*Required action*. Each entry, as given, must be output unchanged.

*Source material*.
Content starts
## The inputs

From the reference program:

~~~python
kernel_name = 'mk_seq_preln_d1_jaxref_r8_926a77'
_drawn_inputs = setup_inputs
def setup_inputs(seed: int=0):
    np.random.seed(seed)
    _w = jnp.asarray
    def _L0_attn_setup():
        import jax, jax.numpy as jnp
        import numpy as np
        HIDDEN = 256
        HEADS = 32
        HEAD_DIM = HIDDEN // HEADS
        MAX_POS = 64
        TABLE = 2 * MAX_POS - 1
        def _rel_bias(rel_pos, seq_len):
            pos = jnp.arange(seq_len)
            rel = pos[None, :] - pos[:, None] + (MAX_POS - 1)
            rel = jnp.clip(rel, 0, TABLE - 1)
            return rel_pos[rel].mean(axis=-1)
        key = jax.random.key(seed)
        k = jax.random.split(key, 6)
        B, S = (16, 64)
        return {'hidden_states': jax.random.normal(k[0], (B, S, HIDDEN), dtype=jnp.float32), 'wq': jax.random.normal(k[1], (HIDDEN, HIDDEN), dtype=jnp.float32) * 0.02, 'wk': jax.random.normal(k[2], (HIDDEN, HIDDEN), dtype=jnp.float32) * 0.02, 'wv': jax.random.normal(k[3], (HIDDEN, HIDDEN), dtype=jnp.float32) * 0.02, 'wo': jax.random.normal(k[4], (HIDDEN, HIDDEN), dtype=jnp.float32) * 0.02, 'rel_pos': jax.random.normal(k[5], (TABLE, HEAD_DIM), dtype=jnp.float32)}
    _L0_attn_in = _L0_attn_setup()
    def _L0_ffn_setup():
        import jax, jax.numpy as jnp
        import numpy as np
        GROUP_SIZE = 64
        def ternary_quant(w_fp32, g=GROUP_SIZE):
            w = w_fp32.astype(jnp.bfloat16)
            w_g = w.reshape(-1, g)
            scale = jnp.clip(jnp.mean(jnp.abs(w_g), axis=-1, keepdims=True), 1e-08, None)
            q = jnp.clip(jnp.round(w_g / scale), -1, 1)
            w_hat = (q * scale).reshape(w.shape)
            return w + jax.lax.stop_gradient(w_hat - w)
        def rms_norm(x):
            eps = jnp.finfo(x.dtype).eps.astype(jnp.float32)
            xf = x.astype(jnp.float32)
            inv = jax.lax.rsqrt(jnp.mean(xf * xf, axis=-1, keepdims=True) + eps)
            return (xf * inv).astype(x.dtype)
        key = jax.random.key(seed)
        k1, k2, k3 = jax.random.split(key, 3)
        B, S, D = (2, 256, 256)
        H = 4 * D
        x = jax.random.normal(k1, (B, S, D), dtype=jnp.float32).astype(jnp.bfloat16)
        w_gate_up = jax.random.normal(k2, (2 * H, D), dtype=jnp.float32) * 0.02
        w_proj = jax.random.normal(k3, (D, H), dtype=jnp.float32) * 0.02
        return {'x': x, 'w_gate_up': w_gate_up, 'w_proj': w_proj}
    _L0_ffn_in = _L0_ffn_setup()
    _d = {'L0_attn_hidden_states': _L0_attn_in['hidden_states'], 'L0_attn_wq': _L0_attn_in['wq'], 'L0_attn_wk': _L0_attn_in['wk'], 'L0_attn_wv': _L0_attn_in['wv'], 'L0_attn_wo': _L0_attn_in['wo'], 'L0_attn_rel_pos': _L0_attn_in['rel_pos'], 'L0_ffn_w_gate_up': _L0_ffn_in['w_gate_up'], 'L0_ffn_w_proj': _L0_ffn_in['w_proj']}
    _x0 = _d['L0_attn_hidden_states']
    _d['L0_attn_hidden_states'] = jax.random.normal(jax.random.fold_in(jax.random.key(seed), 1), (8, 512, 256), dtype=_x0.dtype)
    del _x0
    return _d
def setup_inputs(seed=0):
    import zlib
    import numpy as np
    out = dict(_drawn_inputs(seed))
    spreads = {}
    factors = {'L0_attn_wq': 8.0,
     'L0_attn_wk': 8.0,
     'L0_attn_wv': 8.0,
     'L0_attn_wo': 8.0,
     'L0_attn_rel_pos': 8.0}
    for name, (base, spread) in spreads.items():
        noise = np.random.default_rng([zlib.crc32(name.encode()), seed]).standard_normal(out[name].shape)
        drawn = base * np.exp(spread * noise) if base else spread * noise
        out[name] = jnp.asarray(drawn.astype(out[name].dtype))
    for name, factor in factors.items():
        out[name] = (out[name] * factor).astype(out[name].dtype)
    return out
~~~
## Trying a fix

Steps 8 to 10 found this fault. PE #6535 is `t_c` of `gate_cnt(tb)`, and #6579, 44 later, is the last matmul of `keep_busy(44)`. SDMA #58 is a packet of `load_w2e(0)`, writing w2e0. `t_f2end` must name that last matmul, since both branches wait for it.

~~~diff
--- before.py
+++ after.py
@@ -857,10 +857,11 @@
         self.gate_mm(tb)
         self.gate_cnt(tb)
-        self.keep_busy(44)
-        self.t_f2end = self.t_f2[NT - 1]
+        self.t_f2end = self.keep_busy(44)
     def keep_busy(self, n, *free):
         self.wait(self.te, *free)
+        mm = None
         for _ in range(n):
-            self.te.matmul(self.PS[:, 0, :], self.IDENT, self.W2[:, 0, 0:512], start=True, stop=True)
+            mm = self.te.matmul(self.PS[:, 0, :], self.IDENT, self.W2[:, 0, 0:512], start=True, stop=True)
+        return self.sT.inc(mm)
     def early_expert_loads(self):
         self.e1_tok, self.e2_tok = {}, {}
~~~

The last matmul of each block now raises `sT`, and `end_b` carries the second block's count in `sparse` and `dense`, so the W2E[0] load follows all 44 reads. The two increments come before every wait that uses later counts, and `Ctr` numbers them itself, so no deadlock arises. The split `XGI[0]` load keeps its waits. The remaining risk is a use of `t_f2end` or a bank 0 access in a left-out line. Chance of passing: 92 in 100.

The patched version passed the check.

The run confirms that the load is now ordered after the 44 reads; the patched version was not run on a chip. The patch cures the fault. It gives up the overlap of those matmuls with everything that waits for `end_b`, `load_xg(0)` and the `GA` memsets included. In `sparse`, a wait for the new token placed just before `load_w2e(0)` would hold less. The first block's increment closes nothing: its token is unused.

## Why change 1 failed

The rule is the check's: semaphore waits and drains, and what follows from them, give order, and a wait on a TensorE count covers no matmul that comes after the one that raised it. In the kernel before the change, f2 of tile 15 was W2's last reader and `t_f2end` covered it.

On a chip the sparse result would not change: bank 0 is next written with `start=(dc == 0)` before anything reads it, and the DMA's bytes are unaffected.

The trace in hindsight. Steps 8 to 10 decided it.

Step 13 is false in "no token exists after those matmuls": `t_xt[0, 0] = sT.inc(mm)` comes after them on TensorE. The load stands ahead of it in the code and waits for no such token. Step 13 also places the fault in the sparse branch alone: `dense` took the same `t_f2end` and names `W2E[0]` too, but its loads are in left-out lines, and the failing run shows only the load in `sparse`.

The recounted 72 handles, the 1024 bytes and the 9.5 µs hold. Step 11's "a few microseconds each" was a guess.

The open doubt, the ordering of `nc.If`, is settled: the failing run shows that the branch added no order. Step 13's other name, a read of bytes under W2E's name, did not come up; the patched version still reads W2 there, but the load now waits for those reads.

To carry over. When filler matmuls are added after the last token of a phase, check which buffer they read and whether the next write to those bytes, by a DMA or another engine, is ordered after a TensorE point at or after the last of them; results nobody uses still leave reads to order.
Content ends
*Result*.
## The inputs

From the reference program:

~~~python
kernel_name = 'mk_seq_preln_d1_jaxref_r8_926a77'
_drawn_inputs = setup_inputs
def setup_inputs(seed: int=0):
    np.random.seed(seed)
    _w = jnp.asarray
    def _L0_attn_setup():
        import jax, jax.numpy as jnp
        import numpy as np
        HIDDEN = 256
        HEADS = 32
        HEAD_DIM = HIDDEN // HEADS
        MAX_POS = 64
        TABLE = 2 * MAX_POS - 1
        def _rel_bias(rel_pos, seq_len):
            pos = jnp.arange(seq_len)
            rel = pos[None, :] - pos[:, None] + (MAX_POS - 1)
            rel = jnp.clip(rel, 0, TABLE - 1)
            return rel_pos[rel].mean(axis=-1)
        key = jax.random.key(seed)
        k = jax.random.split(key, 6)
        B, S = (16, 64)
        return {'hidden_states': jax.random.normal(k[0], (B, S, HIDDEN), dtype=jnp.float32), 'wq': jax.random.normal(k[1], (HIDDEN, HIDDEN), dtype=jnp.float32) * 0.02, 'wk': jax.random.normal(k[2], (HIDDEN, HIDDEN), dtype=jnp.float32) * 0.02, 'wv': jax.random.normal(k[3], (HIDDEN, HIDDEN), dtype=jnp.float32) * 0.02, 'wo': jax.random.normal(k[4], (HIDDEN, HIDDEN), dtype=jnp.float32) * 0.02, 'rel_pos': jax.random.normal(k[5], (TABLE, HEAD_DIM), dtype=jnp.float32)}
    _L0_attn_in = _L0_attn_setup()
    def _L0_ffn_setup():
        import jax, jax.numpy as jnp
        import numpy as np
        GROUP_SIZE = 64
        def ternary_quant(w_fp32, g=GROUP_SIZE):
            w = w_fp32.astype(jnp.bfloat16)
            w_g = w.reshape(-1, g)
            scale = jnp.clip(jnp.mean(jnp.abs(w_g), axis=-1, keepdims=True), 1e-08, None)
            q = jnp.clip(jnp.round(w_g / scale), -1, 1)
            w_hat = (q * scale).reshape(w.shape)
            return w + jax.lax.stop_gradient(w_hat - w)
        def rms_norm(x):
            eps = jnp.finfo(x.dtype).eps.astype(jnp.float32)
            xf = x.astype(jnp.float32)
            inv = jax.lax.rsqrt(jnp.mean(xf * xf, axis=-1, keepdims=True) + eps)
            return (xf * inv).astype(x.dtype)
        key = jax.random.key(seed)
        k1, k2, k3 = jax.random.split(key, 3)
        B, S, D = (2, 256, 256)
        H = 4 * D
        x = jax.random.normal(k1, (B, S, D), dtype=jnp.float32).astype(jnp.bfloat16)
        w_gate_up = jax.random.normal(k2, (2 * H, D), dtype=jnp.float32) * 0.02
        w_proj = jax.random.normal(k3, (D, H), dtype=jnp.float32) * 0.02
        return {'x': x, 'w_gate_up': w_gate_up, 'w_proj': w_proj}
    _L0_ffn_in = _L0_ffn_setup()
    _d = {'L0_attn_hidden_states': _L0_attn_in['hidden_states'], 'L0_attn_wq': _L0_attn_in['wq'], 'L0_attn_wk': _L0_attn_in['wk'], 'L0_attn_wv': _L0_attn_in['wv'], 'L0_attn_wo': _L0_attn_in['wo'], 'L0_attn_rel_pos': _L0_attn_in['rel_pos'], 'L0_ffn_w_gate_up': _L0_ffn_in['w_gate_up'], 'L0_ffn_w_proj': _L0_ffn_in['w_proj']}
    _x0 = _d['L0_attn_hidden_states']
    _d['L0_attn_hidden_states'] = jax.random.normal(jax.random.fold_in(jax.random.key(seed), 1), (8, 512, 256), dtype=_x0.dtype)
    del _x0
    return _d
def setup_inputs(seed=0):
    import zlib
    import numpy as np
    out = dict(_drawn_inputs(seed))
    spreads = {}
    factors = {'L0_attn_wq': 8.0,
     'L0_attn_wk': 8.0,
     'L0_attn_wv': 8.0,
     'L0_attn_wo': 8.0,
     'L0_attn_rel_pos': 8.0}
    for name, (base, spread) in spreads.items():
        noise = np.random.default_rng([zlib.crc32(name.encode()), seed]).standard_normal(out[name].shape)
        drawn = base * np.exp(spread * noise) if base else spread * noise
        out[name] = jnp.asarray(drawn.astype(out[name].dtype))
    for name, factor in factors.items():
        out[name] = (out[name] * factor).astype(out[name].dtype)
    return out
~~~
## Trying a fix

Steps 8 to 10 found this fault. PE #6535 is `t_c` of `gate_cnt(tb)`, and #6579, 44 later, is the last matmul of `keep_busy(44)`. SDMA #58 is a packet of `load_w2e(0)`, writing w2e0. `t_f2end` must name that last matmul, since both branches wait for it.

~~~diff
--- before.py
+++ after.py
@@ -857,10 +857,11 @@
         self.gate_mm(tb)
         self.gate_cnt(tb)
-        self.keep_busy(44)
-        self.t_f2end = self.t_f2[NT - 1]
+        self.t_f2end = self.keep_busy(44)
     def keep_busy(self, n, *free):
         self.wait(self.te, *free)
+        mm = None
         for _ in range(n):
-            self.te.matmul(self.PS[:, 0, :], self.IDENT, self.W2[:, 0, 0:512], start=True, stop=True)
+            mm = self.te.matmul(self.PS[:, 0, :], self.IDENT, self.W2[:, 0, 0:512], start=True, stop=True)
+        return self.sT.inc(mm)
     def early_expert_loads(self):
         self.e1_tok, self.e2_tok = {}, {}
~~~

The last matmul of each block now raises `sT`, and `end_b` carries the second block's count in `sparse` and `dense`, so the W2E[0] load follows all 44 reads. The two increments come before every wait that uses later counts, and `Ctr` numbers them itself, so no deadlock arises. The split `XGI[0]` load keeps its waits. The remaining risk is a use of `t_f2end` or a bank 0 access in a left-out line. Chance of passing: 92 in 100.

The patched version passed the check.

The run confirms that the load is now ordered after the 44 reads; the patched version was not run on a chip. The patch cures the fault. It gives up the overlap of those matmuls with everything that waits for `end_b`, `load_xg(0)` and the `GA` memsets included. In `sparse`, a wait for the new token placed just before `load_w2e(0)` would hold less. The first block's increment closes nothing: its token is unused.

## Why change 1 failed

The rule is the check's: semaphore waits and drains, and what follows from them, give order, and a wait on a TensorE count covers no matmul that comes after the one that raised it. In the kernel before the change, f2 of tile 15 was W2's last reader and `t_f2end` covered it.

On a chip the sparse result would not change: bank 0 is next written with `start=(dc == 0)` before anything reads it, and the DMA's bytes are unaffected.

The trace in hindsight. Steps 8 to 10 decided it.

Step 13 is false in "no token exists after those matmuls": `t_xt[0, 0] = sT.inc(mm)` comes after them on TensorE. The load stands ahead of it in the code and waits for no such token. Step 13 also places the fault in the sparse branch alone: `dense` took the same `t_f2end` and names `W2E[0]` too, but its loads are in left-out lines, and the failing run shows only the load in `sparse`.

The recounted 72 handles, the 1024 bytes and the 9.5 µs hold. Step 11's "a few microseconds each" was a guess.

The open doubt, the ordering of `nc.If`, is settled: the failing run shows that the branch added no order. Step 13's other name, a read of bytes under W2E's name, did not come up; the patched version still reads W2 there, but the load now waits for those reads.

To carry over. When filler matmuls are added after the last token of a phase, check which buffer they read and whether the next write to those bytes, by a DMA or another engine, is ordered after a TensorE point at or after the last of them; results nobody uses still leave reads to order.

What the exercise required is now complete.